Prejudice vs. Religious Conviction
With everything going on in the news concerning same-sex marriage, religious freedom, and the scandals that arise when these issues collide, there is one burning question that begs to be answered. When does one's religious convictions overreach into someone's civil rights? I could have written an extensive article citing Bible verses, the Constitution, and historical civil rights events, but I think this chart sums it up beautifully and succinctly. Please note that the definition of "same-sex relationships" as used in this chart is any sort of "non-traditional" association or union, including but not limited to, marriage among members of the LGBTQ community.
Let's put this into perspective.
1. When was the last time a Jewish friend told you you can't eat a ham sandwich? If your answer is anything other than "never", your friend was wrong. Eat your ham sandwich, if you wish. *
2. When was the last time a Mormon friend told you you can't drink coffee or Coke? If your answer is anything other than "never", your friend was wrong. Drink your caffeinated beverage, if you wish.
3. When was the last time a Catholic friend chastised you for using birth control? If your answer is anything other than "never", your friend was wrong. Use birth control, if you wish.
4. When was the last time a Hindu friend told you you can't eat beef? If your answer is anything other than "never", your friend was wrong. Eat beef, if you wish.
5. When was the last time a Muslim friend chewed you out for not wearing a head covering, or for not making your woman wear a head covering? If your answer is anything other than "never", your friend was wrong. Don't bother with a head covering, if you wish.
6. When was the last time an Atheist friend told you you are an idiot for believing in God? If your answer is anything other than "never", your friend was wrong. Believe in God, if you wish.
So, when was the last time a you, or a Christian friend, told someone else that a same-sex relationship is wrong? If your answer is anything other than "never", you or your friend was wrong. You have no say over other people who chose to have a same-sex relationship.

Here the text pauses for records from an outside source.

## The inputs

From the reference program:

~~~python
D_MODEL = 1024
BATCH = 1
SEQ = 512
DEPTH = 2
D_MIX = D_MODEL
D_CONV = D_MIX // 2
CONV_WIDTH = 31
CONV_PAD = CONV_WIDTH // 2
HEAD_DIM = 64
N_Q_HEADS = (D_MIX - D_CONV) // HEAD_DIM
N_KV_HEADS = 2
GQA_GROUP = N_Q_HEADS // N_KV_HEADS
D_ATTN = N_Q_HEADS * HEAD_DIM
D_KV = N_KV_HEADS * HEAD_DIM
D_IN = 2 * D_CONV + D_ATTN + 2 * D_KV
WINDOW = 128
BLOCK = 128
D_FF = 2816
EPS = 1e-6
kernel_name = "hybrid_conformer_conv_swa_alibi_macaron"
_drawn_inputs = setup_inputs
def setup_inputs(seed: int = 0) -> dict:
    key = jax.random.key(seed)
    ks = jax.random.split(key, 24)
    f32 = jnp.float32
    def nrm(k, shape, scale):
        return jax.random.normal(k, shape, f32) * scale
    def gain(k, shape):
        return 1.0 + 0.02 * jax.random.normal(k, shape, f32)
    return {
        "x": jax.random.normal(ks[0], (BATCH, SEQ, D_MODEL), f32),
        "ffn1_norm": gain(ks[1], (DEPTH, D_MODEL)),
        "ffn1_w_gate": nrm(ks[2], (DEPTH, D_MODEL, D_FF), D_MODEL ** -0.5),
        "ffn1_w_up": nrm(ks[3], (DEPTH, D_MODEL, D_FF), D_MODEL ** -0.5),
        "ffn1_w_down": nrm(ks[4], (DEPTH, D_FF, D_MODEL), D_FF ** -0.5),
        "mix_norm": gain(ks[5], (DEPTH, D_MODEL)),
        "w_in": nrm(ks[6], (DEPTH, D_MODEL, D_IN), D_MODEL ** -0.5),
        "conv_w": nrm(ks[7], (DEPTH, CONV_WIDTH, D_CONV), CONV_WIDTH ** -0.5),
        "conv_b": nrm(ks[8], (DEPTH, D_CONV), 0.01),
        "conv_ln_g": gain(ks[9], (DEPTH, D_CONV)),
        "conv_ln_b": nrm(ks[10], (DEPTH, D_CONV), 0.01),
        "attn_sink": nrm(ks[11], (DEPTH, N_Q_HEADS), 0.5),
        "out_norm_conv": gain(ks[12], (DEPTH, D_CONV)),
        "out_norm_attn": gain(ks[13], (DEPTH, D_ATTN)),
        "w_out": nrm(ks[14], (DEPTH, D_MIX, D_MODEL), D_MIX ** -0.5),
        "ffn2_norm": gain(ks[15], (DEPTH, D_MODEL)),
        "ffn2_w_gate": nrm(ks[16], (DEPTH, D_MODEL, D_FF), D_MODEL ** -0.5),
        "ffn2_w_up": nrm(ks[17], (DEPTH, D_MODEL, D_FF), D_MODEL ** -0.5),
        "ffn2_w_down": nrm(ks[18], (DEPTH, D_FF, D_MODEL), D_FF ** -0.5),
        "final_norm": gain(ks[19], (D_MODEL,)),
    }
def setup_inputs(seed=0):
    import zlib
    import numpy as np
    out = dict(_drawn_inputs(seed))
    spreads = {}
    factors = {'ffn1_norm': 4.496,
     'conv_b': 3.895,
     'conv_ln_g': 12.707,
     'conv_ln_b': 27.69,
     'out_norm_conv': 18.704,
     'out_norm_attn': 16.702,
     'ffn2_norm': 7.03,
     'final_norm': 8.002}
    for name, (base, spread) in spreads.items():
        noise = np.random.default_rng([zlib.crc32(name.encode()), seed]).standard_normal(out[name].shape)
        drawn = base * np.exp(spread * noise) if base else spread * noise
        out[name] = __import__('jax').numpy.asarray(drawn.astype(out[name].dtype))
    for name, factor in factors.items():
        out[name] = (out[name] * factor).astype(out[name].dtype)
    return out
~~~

Especially now since, thankfully, civil rights laws are in place to protect this.
Oh yes, and....
7. When was the last time one of your LGBTQ friends made you feel bad for being in a heterosexual relationship? Never, right?
"But Kyndria, I don't have any Jewish, Mormon, Catholic, Hindu, Muslim or Atheist friends. I also don't know anyone who is lesbian, gay, bisexual, transgender, or queer."
Seriously? That's really sad. You really need to get out more.
* Granted there are times when you are in a person's home or in a foreign country when it would be best to adhere to someone else's traditions so as not to bring attention to yourself, such as eating the food that is served to you, or dressing appropriately for that country, but for the purposes of this article, we are talking in the U.S. in public, or in your own home.
Kyndria Brown studied Bible and Theology at Wheaton College, Wheaton IL, and has her degree in French literature and culture. She has three adult children, the oldest of which is a member of the LGBTQ community.